Number of ways = 4P4 = 4! = 4 × 3 × 2 × 1 = 24.

13. How many triangles can be formed by joining 8 points on a plane, no three of which are collinear?

Number of ways = 8C3 = 8!/(3! × 5!) = 56.

14. From a group of 6 ladies and 4 gentlemen, a committee of 3 members is to be formed. In how many ways can this be done if the committee must have at least one lady?

Total ways = 10C3 - 4C3 (excluding all men groups) = 120 - 4 = 116.

15. A password consists of 4 distinct alphabets. How many such passwords can be formed from the alphabets A, B, C, D, E, F?

Number of ways = 6P4 = 6!/(6-4)! = 6 × 5 × 4 × 3 = 360.

16. How many ways can the letters of the word 'ORANGE' be arranged so that the vowels always come together?

Treat the vowels OAE as one unit. Then we have 4 units (OAE, R, N, G). Arrange these 4 units in 4! ways and arrange the vowels OAE among themselves in 3! ways. Total = 4! × 3! = 24 × 6 = 144.

17. In how many ways can 7 friends be seated in a row if two of them insist on sitting next to each other?

Treat the two friends who want to sit together as one unit. Now there are 6 units (5 individual friends and 1 pair). Arrange these 6 units in 6! ways and the pair among themselves in 2! ways. Total = 6! × 2! = 720 × 2 = 1440.

18. How many 3-digit numbers can be formed using the digits 1, 2, 3, 4, 5, 6, 7 if repetition of digits is allowed?

Number of ways = 7 × 7 × 7 = 7^3 = 343.

19. A committee of 4 is to be selected from 6 men and 5 women.
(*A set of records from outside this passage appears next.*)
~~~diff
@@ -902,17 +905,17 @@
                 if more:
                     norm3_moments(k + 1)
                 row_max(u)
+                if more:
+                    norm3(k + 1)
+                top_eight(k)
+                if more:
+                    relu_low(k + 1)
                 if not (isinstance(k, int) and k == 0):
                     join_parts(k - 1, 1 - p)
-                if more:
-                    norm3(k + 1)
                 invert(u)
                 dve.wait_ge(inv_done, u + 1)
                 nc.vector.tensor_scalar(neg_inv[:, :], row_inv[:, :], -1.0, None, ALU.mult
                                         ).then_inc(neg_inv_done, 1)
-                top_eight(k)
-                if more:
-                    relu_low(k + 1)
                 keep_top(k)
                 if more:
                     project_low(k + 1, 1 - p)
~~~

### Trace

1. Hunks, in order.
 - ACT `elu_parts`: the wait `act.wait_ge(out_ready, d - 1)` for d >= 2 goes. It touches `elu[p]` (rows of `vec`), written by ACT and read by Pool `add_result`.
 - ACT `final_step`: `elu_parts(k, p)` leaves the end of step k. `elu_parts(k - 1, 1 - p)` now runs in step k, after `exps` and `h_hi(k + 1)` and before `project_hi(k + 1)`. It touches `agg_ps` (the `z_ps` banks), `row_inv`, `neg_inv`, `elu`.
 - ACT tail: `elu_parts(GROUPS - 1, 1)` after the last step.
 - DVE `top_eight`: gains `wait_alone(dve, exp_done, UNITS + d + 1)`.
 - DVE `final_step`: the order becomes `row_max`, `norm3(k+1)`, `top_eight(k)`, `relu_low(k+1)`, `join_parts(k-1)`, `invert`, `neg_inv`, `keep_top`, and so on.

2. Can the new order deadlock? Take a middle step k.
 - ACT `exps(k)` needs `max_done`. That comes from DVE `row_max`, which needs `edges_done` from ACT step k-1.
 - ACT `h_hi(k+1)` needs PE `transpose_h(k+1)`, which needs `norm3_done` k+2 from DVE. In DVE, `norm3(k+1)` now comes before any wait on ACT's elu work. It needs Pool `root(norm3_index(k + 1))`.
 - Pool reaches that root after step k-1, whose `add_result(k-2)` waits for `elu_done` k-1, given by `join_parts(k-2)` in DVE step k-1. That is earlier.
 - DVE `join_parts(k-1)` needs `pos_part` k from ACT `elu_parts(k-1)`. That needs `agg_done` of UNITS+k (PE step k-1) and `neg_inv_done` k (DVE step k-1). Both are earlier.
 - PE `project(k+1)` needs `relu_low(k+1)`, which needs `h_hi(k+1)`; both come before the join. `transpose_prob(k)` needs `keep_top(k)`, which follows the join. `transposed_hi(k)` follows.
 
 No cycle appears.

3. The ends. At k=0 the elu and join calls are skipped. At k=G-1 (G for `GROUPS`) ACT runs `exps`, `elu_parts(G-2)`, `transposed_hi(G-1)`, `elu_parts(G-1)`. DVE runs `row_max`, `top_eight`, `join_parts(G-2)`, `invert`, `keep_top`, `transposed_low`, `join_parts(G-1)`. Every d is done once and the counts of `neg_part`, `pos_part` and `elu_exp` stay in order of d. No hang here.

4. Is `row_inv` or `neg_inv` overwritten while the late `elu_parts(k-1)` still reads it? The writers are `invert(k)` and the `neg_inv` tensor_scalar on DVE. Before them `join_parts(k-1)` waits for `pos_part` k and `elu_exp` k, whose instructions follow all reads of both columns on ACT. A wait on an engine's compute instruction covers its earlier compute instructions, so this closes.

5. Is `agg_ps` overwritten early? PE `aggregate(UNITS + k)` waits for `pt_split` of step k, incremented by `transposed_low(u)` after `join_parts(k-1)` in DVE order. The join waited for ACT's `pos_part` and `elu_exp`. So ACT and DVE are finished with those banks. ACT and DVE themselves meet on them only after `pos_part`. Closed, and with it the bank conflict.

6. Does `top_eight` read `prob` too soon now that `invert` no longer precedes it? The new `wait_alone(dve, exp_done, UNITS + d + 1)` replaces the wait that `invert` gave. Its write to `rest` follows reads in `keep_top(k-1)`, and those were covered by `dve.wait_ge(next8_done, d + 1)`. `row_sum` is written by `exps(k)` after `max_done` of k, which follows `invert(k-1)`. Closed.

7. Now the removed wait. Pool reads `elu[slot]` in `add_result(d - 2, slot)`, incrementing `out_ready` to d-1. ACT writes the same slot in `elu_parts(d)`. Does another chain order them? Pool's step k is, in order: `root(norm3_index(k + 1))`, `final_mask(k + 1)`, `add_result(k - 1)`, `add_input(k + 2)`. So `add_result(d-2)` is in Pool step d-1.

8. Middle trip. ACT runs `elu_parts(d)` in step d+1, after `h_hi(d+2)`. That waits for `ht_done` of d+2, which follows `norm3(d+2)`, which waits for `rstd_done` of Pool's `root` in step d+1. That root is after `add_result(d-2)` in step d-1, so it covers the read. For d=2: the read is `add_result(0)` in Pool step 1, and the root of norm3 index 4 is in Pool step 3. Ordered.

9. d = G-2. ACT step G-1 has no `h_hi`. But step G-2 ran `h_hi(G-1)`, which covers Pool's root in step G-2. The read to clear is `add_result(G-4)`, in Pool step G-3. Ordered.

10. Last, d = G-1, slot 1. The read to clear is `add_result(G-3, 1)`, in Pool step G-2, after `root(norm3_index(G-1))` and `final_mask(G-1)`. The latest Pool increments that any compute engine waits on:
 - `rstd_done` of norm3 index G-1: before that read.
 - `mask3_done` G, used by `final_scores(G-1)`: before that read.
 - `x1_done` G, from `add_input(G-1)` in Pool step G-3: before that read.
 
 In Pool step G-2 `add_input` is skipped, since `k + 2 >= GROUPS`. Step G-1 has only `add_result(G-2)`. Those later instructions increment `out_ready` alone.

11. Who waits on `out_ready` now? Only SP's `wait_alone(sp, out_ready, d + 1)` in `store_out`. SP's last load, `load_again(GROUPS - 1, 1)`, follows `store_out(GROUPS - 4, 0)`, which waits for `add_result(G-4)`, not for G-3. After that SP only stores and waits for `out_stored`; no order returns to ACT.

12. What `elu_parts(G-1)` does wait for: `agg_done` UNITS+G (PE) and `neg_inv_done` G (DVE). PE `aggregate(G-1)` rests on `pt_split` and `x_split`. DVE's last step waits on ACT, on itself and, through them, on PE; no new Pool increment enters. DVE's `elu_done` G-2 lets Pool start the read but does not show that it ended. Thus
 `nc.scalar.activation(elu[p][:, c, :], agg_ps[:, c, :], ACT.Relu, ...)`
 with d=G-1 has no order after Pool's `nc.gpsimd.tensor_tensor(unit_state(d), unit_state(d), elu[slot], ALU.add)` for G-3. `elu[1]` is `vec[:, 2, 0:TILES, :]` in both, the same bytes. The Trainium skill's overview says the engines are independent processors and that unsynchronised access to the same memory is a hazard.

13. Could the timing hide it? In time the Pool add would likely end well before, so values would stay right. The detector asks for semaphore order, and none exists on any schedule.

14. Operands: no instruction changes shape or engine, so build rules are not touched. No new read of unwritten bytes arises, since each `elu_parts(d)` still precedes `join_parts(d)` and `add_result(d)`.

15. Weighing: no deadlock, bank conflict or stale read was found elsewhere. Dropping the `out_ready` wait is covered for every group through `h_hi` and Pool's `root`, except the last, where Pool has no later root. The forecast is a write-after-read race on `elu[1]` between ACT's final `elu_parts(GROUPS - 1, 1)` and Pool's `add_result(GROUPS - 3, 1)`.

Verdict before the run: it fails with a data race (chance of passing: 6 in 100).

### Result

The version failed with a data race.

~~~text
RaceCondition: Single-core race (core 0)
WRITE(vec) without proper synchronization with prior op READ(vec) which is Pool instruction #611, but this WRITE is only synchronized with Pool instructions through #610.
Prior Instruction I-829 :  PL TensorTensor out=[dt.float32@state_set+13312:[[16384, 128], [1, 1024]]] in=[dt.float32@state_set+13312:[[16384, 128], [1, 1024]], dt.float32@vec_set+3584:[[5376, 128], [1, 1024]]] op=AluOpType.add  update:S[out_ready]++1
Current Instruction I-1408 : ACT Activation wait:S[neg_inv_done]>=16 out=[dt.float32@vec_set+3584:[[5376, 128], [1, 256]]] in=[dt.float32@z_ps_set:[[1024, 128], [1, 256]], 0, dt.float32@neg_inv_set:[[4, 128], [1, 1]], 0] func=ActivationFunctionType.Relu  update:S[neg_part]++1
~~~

In how many ways can this be done if the committee must have at least 2 women?

Total ways = 5C2 × 6C2 + 5C3 × 6C1 + 5C4 = 150 + 20 + 5 = 175.

20. How many ways can 5 boys and 5 girls form a circle such that all boys stand together?

Treat all boys as one unit. Now there are 6 units (5 girls and 1 group of boys). Arrange these 6 units in a circle in (6-1)! ways. Arrange the boys among themselves in 5! ways. Total = 5! × 5! = 120 × 120 = 14400.